倒不是因为他貌若惊鸿,只因为他正是我那许久不见得奸夫——贾多灾。
“唰”的一声,我镇定的摇开折扇,自命风流的扇着风,顺便遮挡了半张脸。
在泄天机笑着逐一介绍完后,我才装着孙子又不失本性的对众人拱手,说道:“晚辈庄笑,拜见各位大东家。”
除了老神在在坐在一角的贾二,众人纷纷起身,各自打量着我一身行头,不时的交头接耳、频频颔首。
找人投资绝不能寒碜自己,自抬质素有利于增强对方的信心,穿的越好,对方砸钱越多。这番道理爹以前讲过,如今验证,不虚、不虚。
众人都说有意投资,连问我要做什么事业都没问上半句。
我心想,有钱人就是喜欢玩点风险,只要介绍人值得相信,就算是投资人口买卖,也愿意尝尝鲜。
但本着诚信的原则,我还是拿出了十一份前夜写好的计划书分给他们。上面简略的写了我对未来的规划和目标。
从书面上看不难得知,我要开一家钱庄,取名“老庄”,还比一般的钱庄多了一项业务——典当。
众人看了,都说满意。

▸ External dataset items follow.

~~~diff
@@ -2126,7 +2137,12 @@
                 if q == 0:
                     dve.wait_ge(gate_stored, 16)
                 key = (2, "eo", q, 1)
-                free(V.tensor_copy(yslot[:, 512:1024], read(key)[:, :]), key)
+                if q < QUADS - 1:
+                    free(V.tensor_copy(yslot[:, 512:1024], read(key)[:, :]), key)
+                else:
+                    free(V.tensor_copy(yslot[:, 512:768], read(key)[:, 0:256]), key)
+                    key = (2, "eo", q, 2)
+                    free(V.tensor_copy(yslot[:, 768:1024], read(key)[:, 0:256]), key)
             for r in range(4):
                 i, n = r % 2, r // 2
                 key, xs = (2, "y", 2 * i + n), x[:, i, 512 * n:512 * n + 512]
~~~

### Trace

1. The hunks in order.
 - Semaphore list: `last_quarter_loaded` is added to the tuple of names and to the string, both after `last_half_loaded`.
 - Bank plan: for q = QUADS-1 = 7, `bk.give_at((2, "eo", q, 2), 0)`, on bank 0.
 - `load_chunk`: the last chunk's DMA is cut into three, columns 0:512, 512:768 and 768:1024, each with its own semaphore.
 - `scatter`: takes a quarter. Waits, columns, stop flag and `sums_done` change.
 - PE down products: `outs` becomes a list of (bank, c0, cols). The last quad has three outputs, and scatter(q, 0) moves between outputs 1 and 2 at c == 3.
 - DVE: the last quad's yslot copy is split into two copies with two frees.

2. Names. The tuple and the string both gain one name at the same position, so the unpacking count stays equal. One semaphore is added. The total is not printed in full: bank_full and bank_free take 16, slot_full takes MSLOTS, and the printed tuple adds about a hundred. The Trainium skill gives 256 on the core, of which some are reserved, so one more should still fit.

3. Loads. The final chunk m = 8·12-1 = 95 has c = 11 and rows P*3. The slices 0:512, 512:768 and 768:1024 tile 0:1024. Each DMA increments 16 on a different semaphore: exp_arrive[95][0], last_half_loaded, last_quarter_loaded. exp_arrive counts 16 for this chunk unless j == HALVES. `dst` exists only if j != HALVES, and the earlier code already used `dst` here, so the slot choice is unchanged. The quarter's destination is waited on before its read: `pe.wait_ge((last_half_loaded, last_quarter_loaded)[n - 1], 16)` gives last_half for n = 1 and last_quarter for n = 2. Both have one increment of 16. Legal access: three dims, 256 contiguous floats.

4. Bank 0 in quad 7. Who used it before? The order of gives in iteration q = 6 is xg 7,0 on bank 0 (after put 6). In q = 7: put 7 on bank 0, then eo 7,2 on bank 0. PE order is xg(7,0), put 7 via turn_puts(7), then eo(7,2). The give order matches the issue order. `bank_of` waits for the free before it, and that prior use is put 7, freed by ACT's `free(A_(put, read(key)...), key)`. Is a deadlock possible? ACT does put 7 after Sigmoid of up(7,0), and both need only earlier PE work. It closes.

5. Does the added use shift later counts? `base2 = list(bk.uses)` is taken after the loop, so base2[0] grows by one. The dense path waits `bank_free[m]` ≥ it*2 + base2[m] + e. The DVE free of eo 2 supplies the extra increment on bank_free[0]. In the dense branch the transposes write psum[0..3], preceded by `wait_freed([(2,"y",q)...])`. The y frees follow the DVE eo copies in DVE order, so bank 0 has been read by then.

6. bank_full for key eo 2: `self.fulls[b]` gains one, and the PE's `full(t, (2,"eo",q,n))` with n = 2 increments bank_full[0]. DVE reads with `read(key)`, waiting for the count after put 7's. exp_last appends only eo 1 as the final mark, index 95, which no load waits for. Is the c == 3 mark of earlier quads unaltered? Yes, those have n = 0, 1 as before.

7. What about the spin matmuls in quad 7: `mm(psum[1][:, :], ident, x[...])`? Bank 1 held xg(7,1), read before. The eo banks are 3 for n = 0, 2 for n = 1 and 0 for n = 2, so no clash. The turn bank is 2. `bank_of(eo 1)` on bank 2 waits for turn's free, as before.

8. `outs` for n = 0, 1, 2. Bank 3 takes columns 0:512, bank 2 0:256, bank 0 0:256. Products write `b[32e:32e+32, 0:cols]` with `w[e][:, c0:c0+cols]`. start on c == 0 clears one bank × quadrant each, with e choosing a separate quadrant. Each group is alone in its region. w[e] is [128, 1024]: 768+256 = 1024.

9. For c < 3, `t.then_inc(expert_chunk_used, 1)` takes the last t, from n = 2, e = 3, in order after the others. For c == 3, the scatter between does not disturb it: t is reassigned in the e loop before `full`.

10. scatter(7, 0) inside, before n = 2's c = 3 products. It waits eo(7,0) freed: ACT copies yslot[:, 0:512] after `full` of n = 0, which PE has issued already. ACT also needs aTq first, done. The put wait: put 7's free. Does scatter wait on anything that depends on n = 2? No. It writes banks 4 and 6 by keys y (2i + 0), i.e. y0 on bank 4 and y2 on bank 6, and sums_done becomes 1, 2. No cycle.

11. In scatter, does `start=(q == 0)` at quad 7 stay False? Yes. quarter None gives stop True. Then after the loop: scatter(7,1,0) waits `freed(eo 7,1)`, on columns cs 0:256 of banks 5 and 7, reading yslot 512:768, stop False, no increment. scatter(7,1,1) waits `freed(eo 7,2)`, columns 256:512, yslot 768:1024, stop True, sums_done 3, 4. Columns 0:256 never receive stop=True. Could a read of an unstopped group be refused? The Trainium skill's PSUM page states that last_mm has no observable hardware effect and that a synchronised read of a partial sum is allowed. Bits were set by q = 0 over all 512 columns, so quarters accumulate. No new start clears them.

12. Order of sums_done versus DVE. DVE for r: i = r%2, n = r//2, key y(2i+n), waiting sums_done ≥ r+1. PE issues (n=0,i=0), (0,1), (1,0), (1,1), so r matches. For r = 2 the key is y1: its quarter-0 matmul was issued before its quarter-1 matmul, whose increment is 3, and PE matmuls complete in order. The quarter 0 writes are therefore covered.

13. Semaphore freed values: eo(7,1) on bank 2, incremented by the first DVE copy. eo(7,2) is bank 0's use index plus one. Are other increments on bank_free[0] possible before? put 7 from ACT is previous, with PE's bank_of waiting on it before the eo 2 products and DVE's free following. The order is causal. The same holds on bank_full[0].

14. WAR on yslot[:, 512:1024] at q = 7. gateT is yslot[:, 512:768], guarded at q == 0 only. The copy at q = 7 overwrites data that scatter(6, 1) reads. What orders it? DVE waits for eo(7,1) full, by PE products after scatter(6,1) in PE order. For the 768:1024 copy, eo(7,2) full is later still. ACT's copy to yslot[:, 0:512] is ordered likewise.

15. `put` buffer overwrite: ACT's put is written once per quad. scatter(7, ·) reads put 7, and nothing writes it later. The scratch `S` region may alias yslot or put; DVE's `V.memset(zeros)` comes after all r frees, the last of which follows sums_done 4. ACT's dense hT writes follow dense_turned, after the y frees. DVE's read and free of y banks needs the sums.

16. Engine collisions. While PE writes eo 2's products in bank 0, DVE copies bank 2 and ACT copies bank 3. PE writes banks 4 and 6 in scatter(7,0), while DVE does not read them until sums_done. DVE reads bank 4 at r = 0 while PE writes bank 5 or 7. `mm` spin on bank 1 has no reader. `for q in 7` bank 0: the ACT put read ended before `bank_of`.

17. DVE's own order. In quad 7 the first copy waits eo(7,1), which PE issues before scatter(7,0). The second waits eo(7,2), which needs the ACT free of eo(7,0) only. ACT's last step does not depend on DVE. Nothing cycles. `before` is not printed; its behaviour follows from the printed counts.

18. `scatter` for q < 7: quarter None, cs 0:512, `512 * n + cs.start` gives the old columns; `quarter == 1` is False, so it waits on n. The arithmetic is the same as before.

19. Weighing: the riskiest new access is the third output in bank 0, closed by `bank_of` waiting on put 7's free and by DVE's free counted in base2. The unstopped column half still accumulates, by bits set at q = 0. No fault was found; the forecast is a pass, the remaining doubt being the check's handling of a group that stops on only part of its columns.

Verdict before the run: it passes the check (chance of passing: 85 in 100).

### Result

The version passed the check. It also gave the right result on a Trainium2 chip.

只有贾二始终没有表态,我心里掂量着他的价值,暂且装作与他不认识。
不想,贾二却打破了沉默,突兀的发言道:“笑兄好生面善啊,仔细一看,正与我那未过门便下堂的嫂嫂有七八分相似啊!”
(接新加的内容)
听了这话,我已十分肯定这贾二是不会善了了,然我也不是什么好鸟,当下便凉凉的睐了他一眼,顺水推舟道:“巧了,贾兄说的正是家姐,本是同根生,想象有何奇?”
十大富商议论纷纷,望着我的眼神有些异样,我想许是他们一直没有把贾家的下堂妻与南方庄家联系到一起,毕竟贾家此次娶妻还是以“贤良淑德”打名号的,并未对外多加提到“庄”姓。
其中一位白白胖胖头戴金冠的富商问道:“敢问令姐究竟因为何因会在拜堂当日被贾家休离?”